Testez également le rendu réel dans Google Search Console. La fonction Inspection d'URL vous montre exactement ce que Googlebot voit et extrait comme données structurées, version mobile comme desktop. Comparez les deux rendus : si des différences apparaissent alors que votre code source est censé être identique, c'est probablement un problème d'exécution JavaScript ou de détection user-agent.
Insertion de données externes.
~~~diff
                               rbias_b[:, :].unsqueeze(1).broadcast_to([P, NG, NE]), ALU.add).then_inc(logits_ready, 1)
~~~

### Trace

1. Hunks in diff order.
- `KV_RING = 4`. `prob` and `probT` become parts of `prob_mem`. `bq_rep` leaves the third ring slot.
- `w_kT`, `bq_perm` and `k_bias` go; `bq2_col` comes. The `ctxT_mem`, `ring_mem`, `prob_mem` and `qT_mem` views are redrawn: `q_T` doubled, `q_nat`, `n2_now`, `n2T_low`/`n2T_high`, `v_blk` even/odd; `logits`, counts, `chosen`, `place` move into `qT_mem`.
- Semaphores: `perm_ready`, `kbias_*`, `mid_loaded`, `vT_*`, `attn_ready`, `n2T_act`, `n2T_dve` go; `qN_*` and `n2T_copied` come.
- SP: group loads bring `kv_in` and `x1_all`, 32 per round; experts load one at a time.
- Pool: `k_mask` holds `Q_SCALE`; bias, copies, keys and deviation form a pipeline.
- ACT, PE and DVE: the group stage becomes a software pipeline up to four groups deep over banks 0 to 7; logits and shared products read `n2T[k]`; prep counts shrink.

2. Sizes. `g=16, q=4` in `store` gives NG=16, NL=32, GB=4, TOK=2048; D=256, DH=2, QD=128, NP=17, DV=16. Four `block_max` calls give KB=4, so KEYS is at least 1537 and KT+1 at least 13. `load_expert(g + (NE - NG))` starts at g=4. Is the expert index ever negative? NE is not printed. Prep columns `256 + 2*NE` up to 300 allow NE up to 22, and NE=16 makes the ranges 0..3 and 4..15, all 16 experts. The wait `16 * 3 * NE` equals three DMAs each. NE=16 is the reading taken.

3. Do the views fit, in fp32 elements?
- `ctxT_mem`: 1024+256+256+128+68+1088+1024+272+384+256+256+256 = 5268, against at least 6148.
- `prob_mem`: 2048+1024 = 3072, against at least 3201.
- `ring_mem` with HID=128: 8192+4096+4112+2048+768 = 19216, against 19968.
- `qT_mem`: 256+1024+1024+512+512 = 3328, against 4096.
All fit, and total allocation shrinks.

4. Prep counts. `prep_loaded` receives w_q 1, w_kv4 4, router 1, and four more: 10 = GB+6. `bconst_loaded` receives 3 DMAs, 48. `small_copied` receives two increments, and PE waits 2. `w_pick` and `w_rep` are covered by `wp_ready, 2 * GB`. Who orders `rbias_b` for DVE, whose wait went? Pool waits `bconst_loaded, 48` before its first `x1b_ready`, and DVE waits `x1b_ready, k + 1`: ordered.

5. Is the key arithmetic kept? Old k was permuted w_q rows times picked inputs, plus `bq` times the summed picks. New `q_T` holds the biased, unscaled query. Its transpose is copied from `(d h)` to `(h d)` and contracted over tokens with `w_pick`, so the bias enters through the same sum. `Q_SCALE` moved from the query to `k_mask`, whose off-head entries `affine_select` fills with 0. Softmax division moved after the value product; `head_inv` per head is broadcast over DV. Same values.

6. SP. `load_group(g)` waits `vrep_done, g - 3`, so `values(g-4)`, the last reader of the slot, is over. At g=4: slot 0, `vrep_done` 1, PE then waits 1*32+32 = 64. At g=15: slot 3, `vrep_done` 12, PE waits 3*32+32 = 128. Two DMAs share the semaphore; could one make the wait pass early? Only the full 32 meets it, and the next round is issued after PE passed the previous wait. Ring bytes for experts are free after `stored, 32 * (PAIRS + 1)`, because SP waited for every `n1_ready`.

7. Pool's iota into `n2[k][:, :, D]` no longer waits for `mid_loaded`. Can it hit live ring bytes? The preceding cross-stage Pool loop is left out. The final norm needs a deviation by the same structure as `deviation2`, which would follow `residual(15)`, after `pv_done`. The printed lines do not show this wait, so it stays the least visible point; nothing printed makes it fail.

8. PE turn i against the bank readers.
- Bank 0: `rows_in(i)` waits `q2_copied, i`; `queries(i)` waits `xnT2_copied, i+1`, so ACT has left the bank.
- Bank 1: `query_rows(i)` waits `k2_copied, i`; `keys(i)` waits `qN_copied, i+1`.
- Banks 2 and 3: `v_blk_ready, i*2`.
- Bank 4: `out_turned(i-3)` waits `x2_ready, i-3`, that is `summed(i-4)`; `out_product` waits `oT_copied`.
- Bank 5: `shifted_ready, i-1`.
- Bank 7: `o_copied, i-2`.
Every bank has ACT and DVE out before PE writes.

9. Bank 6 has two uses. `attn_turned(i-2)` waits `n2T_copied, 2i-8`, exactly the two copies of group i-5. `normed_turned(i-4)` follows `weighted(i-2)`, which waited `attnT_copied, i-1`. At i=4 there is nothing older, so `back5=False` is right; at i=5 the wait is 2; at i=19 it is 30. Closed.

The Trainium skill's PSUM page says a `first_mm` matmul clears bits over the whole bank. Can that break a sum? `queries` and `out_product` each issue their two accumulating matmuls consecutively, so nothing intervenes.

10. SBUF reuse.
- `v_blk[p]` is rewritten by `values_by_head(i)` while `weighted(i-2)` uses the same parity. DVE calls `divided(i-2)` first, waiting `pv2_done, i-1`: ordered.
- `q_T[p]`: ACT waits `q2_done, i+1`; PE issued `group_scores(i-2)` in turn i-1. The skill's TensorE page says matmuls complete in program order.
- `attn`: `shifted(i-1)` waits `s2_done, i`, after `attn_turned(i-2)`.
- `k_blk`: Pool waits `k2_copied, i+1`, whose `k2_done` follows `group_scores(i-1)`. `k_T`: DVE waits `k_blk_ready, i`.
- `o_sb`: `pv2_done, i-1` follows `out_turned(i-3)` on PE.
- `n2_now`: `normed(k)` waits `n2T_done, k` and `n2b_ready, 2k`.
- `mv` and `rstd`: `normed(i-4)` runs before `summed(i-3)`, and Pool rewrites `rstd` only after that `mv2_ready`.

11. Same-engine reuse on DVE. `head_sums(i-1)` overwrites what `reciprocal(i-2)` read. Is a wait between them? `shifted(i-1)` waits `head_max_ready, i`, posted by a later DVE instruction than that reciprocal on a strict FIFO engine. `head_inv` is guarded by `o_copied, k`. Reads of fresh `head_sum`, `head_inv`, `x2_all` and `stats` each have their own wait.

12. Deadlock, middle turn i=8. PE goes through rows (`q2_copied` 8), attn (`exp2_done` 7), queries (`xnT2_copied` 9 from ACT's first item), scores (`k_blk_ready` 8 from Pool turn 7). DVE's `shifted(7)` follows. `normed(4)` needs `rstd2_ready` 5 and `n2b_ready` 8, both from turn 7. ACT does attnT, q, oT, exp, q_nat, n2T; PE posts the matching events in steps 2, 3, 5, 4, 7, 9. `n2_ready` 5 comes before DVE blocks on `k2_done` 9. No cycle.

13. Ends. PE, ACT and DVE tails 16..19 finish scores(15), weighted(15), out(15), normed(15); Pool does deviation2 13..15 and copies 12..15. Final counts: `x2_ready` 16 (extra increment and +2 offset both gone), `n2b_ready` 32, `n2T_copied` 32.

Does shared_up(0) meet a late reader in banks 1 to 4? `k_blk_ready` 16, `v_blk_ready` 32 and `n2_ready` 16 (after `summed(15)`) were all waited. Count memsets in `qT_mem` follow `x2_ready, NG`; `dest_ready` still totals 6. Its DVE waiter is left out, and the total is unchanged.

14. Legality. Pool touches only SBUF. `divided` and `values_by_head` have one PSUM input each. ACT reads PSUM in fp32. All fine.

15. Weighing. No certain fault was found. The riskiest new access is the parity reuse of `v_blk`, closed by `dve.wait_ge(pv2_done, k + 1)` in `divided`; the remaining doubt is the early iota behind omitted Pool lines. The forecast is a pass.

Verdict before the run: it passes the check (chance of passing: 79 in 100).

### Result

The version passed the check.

- Auditer les deux versions avec Rich Results Test et identifier toute absence ou divergence de schema.org
- Centraliser la génération des données structurées via une source unique partagée entre mobile et desktop
- Valider la cohérence des valeurs factuelles (prix, dates, quantités) entre les deux versions
- Configurer un monitoring automatisé pour détecter les désynchronisations après chaque déploiement
- Tester le rendu Googlebot via Search Console pour confirmer que les données structurées sont bien crawlées et interprétées
- Documenter le processus de mise à jour pour garantir que toute modification schema.org est appliquée systématiquement aux deux versions
❓ Questions frequentes
Les données structurées doivent-elles être absolument identiques entre mobile et desktop ?
Un site responsive doit-il aussi dupliquer ses schema.org ?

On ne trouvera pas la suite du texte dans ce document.